At once they stab everyone, they lance the people and slash them, they wound them with
their swords. Some of them they attacked from behind; immediately their entrails spilled
out on the ground. Others they ripped off their heads; they sliced up the head, their heads
were entirely torn to shreds.
But on others they slash their shoulders: severed, their bodies were torn up. Some they
wound in the thigh, others in the calves, still others right in the abdomen. All their
entrails fell to the ground. And there were some that ran in vain: they ran dragging their
intestines and seemed to get their feet tangled in them. Anxious to save themselves, they
couldn’t find anywhere to run.
For some tried to leave: there in the entrance [the Spaniards] wounded them, they stabbed
them. Others scaled the walls; but they could not save themselves. Others went into the
common house; there they did find safety. Others intermingled with the dead; they pretended
to be dead in order to escape. Seeming to be dead, they were saved. But if one stood up,
they saw him and stabbed him.
The blood of the warriors ran like water; like water made into puddles, and the stench
of blood rose in the air, and that of the entrails that seemed to be dragged.

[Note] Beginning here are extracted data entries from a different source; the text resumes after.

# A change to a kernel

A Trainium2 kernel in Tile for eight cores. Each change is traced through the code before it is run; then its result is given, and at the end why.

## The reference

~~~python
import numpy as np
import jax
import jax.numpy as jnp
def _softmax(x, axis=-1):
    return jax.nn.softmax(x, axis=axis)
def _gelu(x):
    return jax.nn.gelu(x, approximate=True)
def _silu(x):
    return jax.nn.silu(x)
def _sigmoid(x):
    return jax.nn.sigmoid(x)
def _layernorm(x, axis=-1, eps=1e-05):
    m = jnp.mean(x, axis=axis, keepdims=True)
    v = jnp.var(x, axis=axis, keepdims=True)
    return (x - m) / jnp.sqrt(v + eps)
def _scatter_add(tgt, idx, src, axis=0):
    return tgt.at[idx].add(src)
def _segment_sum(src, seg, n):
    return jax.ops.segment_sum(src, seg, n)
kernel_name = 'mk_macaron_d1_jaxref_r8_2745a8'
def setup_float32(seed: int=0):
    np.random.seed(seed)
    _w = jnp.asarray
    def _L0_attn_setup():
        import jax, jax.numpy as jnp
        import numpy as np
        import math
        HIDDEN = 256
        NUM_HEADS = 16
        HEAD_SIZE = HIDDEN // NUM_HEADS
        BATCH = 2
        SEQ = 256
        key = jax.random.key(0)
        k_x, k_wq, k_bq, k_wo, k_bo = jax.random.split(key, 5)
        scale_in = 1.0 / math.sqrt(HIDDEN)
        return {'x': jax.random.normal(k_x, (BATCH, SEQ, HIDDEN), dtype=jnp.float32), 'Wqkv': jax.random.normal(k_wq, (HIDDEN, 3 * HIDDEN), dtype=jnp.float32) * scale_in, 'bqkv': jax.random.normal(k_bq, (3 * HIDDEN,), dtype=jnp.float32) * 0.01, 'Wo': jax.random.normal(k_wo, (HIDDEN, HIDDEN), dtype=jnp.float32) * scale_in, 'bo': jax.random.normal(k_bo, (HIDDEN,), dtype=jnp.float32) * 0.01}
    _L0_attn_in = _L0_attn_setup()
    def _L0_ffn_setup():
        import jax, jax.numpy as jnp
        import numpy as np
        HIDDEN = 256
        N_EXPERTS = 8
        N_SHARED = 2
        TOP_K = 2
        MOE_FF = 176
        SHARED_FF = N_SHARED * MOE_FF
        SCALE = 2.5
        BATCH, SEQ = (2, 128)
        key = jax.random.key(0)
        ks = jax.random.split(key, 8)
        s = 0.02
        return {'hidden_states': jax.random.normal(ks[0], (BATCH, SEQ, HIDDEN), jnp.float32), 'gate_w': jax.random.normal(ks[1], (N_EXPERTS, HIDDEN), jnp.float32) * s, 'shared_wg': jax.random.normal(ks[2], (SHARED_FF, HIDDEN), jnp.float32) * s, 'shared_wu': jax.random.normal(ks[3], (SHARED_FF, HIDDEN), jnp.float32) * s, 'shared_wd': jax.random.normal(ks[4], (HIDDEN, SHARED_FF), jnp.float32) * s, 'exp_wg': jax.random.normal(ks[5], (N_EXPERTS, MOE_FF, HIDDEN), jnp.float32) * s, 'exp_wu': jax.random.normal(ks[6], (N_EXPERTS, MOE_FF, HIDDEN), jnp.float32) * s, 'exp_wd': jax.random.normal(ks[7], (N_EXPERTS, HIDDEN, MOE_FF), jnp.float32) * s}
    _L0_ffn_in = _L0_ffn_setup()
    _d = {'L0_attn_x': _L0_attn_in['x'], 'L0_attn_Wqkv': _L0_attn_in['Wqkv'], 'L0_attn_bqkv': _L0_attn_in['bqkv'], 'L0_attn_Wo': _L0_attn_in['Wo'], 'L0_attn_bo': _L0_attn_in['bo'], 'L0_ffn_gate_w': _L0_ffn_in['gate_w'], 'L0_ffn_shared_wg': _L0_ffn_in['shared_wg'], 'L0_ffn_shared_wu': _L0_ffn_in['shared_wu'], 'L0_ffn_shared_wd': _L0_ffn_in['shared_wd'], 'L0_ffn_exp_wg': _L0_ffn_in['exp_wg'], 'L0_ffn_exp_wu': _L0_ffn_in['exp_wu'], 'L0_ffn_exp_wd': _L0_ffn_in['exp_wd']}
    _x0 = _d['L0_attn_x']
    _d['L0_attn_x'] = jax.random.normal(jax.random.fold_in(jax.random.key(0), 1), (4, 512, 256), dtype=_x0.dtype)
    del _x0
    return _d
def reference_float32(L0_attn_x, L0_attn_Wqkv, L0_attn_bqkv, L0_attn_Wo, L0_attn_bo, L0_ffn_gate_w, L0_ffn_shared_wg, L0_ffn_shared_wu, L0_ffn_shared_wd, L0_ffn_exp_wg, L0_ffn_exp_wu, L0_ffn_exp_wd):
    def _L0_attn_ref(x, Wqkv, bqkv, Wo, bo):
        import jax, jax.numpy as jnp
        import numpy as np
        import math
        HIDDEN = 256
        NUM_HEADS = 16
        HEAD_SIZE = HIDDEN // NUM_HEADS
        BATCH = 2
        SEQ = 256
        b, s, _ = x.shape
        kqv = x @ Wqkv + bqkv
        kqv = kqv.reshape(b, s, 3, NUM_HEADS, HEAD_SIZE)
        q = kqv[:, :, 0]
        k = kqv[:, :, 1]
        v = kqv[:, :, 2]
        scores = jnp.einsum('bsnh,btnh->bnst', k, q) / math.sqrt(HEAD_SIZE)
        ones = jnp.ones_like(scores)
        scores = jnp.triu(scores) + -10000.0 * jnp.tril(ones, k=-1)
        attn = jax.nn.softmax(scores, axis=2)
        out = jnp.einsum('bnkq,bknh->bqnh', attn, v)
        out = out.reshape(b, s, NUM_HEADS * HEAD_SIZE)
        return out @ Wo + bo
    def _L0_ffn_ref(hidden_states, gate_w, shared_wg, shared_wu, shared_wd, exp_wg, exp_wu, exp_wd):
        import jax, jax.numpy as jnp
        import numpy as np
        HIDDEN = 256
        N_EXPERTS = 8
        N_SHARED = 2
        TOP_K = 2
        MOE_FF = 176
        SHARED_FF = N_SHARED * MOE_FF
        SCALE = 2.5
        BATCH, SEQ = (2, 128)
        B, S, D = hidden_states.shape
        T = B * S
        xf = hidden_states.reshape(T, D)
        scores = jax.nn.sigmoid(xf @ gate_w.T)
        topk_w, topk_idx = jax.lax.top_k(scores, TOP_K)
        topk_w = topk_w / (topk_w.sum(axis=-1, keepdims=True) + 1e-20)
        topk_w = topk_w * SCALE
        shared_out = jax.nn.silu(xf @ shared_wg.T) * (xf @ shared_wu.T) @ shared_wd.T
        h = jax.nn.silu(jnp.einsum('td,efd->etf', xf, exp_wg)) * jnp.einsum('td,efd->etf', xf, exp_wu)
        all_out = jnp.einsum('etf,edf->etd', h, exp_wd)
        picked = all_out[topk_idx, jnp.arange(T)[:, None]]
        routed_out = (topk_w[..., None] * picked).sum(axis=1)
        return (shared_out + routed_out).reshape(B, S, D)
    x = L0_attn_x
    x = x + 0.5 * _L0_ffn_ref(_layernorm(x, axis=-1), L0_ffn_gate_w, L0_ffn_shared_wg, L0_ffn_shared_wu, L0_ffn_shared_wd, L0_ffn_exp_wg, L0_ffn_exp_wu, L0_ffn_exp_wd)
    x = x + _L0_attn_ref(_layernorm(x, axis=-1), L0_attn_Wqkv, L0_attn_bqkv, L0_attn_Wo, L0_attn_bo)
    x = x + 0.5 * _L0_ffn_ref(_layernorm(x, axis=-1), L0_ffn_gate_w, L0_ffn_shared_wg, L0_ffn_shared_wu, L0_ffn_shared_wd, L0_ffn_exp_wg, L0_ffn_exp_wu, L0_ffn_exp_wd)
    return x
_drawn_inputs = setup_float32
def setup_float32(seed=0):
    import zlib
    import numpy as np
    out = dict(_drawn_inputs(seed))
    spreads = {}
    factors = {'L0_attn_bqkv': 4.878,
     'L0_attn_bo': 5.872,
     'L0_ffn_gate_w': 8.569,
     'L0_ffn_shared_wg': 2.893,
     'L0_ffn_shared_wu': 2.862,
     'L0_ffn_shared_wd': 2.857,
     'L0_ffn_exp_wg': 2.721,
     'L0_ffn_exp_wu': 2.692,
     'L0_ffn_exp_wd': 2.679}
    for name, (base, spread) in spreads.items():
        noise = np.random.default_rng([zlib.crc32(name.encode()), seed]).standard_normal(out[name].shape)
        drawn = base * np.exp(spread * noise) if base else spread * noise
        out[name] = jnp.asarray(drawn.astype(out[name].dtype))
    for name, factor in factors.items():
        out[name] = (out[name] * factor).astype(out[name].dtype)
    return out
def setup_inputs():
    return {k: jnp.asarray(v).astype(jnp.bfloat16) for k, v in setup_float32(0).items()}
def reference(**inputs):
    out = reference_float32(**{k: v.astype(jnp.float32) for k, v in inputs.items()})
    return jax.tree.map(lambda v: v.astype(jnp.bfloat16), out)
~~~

And the Spaniards were going every which way looking for the community houses; every which
way they stabbed with their swords, they looked for things: to see if something was hidden
there; everywhere they went, they searched. In the communal houses they searched every
part thoroughly.
The Mexicans’ Response
And when the news was heard outside, a cry went up:
--Captains, Mexicans…come here! Let everyone come armed: with insignias, shields,
darts!...Come here quickly, run: the captains are dead, our warriors have died!...They
have been annihilated, oh Mexican captains!

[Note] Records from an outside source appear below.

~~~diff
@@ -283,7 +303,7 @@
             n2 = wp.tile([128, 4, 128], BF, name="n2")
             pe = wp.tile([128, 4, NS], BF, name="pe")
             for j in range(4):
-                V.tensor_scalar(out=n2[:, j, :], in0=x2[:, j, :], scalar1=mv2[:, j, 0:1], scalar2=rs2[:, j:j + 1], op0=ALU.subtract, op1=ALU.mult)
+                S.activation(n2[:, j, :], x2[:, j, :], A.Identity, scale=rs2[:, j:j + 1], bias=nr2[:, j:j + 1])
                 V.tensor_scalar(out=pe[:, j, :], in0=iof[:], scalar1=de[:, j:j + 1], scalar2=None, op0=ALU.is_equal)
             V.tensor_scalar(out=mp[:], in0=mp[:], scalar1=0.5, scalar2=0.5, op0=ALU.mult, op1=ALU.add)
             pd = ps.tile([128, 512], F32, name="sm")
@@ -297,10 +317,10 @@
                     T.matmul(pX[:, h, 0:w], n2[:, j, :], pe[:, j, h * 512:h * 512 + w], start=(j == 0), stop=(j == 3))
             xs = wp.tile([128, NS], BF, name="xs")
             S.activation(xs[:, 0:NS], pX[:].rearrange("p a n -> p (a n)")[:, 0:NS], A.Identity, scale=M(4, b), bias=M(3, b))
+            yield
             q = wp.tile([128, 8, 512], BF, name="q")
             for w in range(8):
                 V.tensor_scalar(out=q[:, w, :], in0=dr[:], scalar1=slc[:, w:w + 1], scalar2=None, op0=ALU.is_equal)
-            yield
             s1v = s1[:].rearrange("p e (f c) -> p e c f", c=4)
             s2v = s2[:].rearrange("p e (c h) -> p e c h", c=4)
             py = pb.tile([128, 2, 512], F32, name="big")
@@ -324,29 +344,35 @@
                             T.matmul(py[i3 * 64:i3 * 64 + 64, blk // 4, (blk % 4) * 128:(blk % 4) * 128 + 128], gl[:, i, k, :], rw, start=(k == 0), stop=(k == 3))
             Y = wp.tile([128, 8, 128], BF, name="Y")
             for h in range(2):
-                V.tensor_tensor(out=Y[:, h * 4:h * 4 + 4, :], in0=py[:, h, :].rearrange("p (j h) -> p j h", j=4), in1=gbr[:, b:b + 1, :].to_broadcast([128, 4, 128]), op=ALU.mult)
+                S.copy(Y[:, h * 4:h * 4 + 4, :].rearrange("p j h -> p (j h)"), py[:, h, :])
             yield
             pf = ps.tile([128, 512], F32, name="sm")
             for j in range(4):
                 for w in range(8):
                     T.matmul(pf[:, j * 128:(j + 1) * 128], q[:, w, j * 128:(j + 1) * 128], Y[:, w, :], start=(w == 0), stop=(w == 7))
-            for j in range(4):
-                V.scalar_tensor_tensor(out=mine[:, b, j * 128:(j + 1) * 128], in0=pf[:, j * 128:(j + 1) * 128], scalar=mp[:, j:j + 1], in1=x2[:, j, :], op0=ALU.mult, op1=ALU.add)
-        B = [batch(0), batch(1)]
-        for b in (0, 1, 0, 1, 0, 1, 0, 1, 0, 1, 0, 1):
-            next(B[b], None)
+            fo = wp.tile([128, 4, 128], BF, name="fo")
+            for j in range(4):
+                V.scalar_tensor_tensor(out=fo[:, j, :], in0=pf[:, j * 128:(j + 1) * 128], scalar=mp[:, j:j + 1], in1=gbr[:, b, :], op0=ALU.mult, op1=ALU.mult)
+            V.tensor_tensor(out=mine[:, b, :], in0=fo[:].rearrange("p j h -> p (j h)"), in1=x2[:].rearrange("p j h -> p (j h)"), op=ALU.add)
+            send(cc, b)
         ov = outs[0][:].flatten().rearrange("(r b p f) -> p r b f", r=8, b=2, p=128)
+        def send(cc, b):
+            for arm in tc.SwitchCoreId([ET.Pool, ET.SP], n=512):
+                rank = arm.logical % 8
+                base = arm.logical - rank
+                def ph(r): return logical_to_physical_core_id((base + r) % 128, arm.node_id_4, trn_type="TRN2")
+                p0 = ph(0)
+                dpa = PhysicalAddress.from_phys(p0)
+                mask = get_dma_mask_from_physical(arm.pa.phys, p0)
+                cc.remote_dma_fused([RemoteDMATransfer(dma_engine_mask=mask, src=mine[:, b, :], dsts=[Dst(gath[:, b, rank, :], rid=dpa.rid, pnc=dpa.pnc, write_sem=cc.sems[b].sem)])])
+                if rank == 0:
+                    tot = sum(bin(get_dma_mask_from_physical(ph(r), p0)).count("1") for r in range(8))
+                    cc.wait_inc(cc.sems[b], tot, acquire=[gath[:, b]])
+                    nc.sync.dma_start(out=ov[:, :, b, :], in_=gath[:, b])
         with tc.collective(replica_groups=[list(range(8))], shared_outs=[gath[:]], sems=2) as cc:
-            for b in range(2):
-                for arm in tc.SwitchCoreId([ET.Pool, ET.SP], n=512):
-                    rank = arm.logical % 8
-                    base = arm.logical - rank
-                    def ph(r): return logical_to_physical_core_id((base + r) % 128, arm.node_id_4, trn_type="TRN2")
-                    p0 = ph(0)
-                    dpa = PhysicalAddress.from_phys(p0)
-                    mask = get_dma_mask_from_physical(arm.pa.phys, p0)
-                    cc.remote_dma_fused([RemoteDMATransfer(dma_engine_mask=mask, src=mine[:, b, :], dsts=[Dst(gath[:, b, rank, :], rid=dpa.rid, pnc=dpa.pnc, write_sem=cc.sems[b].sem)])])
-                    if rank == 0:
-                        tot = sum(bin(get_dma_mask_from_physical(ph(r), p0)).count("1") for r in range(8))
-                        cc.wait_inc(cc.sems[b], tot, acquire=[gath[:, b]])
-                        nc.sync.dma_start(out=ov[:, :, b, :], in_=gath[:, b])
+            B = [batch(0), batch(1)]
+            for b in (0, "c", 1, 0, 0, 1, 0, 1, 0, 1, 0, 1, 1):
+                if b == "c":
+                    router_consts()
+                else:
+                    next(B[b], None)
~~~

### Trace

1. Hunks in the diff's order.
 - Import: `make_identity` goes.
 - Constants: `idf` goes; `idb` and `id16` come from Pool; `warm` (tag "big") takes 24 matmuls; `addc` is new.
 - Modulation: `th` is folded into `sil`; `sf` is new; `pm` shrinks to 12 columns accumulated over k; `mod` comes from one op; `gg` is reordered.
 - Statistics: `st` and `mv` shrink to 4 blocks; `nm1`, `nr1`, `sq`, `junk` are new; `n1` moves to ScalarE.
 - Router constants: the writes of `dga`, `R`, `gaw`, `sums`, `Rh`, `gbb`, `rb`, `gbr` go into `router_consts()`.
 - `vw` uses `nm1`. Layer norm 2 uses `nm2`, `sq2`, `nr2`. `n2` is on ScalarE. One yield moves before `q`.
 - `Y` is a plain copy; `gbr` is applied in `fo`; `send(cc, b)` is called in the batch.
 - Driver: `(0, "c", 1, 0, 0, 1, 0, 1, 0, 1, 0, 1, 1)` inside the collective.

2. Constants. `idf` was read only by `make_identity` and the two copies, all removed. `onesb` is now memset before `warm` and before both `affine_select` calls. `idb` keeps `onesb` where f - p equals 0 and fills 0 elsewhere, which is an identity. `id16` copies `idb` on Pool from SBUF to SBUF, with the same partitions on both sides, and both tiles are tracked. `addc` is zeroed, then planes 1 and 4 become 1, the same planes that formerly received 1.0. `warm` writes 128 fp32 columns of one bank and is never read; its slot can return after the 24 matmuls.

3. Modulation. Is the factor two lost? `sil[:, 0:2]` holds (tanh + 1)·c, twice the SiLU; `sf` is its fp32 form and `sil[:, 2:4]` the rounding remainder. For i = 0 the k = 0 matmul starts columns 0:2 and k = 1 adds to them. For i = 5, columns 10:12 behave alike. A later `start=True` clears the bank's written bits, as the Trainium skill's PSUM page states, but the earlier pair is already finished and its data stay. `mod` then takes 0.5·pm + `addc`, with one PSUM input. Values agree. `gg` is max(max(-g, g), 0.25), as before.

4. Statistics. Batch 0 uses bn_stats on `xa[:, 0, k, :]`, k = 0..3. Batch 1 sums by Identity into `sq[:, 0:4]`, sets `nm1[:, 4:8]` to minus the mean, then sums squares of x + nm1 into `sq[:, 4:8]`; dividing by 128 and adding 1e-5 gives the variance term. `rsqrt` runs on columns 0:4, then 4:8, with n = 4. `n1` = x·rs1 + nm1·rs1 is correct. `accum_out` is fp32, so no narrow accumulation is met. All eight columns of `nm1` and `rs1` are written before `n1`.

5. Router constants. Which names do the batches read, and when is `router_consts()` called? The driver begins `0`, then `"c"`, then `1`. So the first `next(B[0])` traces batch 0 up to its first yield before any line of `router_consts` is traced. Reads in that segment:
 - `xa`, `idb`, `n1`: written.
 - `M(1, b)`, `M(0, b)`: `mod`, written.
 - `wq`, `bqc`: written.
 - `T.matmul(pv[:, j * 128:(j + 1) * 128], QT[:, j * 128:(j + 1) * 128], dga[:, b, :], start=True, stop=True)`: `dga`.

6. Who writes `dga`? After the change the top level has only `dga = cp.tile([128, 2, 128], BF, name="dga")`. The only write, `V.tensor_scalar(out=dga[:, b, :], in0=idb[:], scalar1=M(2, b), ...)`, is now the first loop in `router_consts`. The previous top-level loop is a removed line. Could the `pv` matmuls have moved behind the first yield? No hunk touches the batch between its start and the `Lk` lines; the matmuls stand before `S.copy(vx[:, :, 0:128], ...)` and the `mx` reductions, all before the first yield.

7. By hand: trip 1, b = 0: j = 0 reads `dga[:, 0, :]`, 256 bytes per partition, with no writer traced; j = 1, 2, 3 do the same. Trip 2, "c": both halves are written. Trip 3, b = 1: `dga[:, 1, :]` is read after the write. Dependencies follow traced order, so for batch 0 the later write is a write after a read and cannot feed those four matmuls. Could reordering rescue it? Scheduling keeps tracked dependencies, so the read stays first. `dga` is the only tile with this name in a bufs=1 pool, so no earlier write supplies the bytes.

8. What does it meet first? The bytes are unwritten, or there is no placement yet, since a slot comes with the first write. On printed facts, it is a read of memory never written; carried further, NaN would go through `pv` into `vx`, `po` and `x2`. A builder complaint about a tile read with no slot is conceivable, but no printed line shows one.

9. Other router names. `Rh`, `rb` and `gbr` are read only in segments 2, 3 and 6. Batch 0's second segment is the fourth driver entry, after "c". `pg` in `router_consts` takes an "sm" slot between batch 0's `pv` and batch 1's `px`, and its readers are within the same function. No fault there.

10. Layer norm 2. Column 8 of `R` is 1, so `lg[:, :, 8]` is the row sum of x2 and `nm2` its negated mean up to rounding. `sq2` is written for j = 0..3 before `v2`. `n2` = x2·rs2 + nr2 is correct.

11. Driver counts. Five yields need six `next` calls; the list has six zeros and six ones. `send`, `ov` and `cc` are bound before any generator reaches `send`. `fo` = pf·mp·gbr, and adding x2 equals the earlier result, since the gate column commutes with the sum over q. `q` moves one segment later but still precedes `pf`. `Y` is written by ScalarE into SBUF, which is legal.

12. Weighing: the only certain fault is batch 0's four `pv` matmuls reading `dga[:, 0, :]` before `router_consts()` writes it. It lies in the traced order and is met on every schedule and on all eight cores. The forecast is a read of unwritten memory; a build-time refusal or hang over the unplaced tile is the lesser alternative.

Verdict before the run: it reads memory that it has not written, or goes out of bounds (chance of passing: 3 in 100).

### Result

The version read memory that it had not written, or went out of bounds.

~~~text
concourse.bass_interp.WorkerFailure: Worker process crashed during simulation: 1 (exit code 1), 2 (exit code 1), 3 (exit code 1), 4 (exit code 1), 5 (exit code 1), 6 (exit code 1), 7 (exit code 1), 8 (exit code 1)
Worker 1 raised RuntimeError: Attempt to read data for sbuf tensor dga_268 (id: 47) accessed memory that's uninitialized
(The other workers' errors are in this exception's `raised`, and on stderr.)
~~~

Then the uproar was heard, shouts were raised, and the ululating of people striking their
lips. At once the crowd formed, all the captains, just as if they had been summoned: they
bring their darts, their shields.
Then the battle begins: they throw darts, arrows, and even javelins, with harpoons for
hunting birds. And their furious and hurried javelins fly. The canes unfurl over the Spaniards
like a yellow cape.
The People from Castile Take Refuge in the Royal Houses
For their part, the people from Castile immediately return to their quarters. And they
too begin to shoot at the Mexicans with their iron arrows. And they fire the cannon and
the harquebus.
They immediately put Motecuhzoma in shackles.
The Mexican captains, those who had succumbed in the massacre, were removed one after
another. They were carried out, taken out, inquiries were carried out to recognize who
each one was.
Weeping for the Dead
And the fathers and mothers of the families began to weep. [The dead] were
mourned; the lamentation for the dead was carried out. Each one was taken to his house,
but afterwards they took them to the Sacred Patio. There they brought together all the
dead; there they burned all of them, in a specific place, a place called Cuauhxicalco (Eagle
Urn). But they burned others in the House of the Youth.
[Informants of Sahagún, Códice
Florentino, book XII, chapter 20. Version
by Ángel Ma. Garibay K, reproduced in Miguel León Portilla, El reverso
de la conquista (México DF: Joaquín Motriz, 1964). Translattion ©2005, Elissa
Rashkin.]
Table of Contents
NOTE:
Quotes from Díaz and Cortés are from the following sources:
The Conquest of New Spain, Bernal Díaz del Castillo. Translated
by J. M. Cohen. Penguin Books, 1963.
Letters from Mexico, Hernán Cortés. Translated by Anthony
Pagden. Yale University Press, 1986.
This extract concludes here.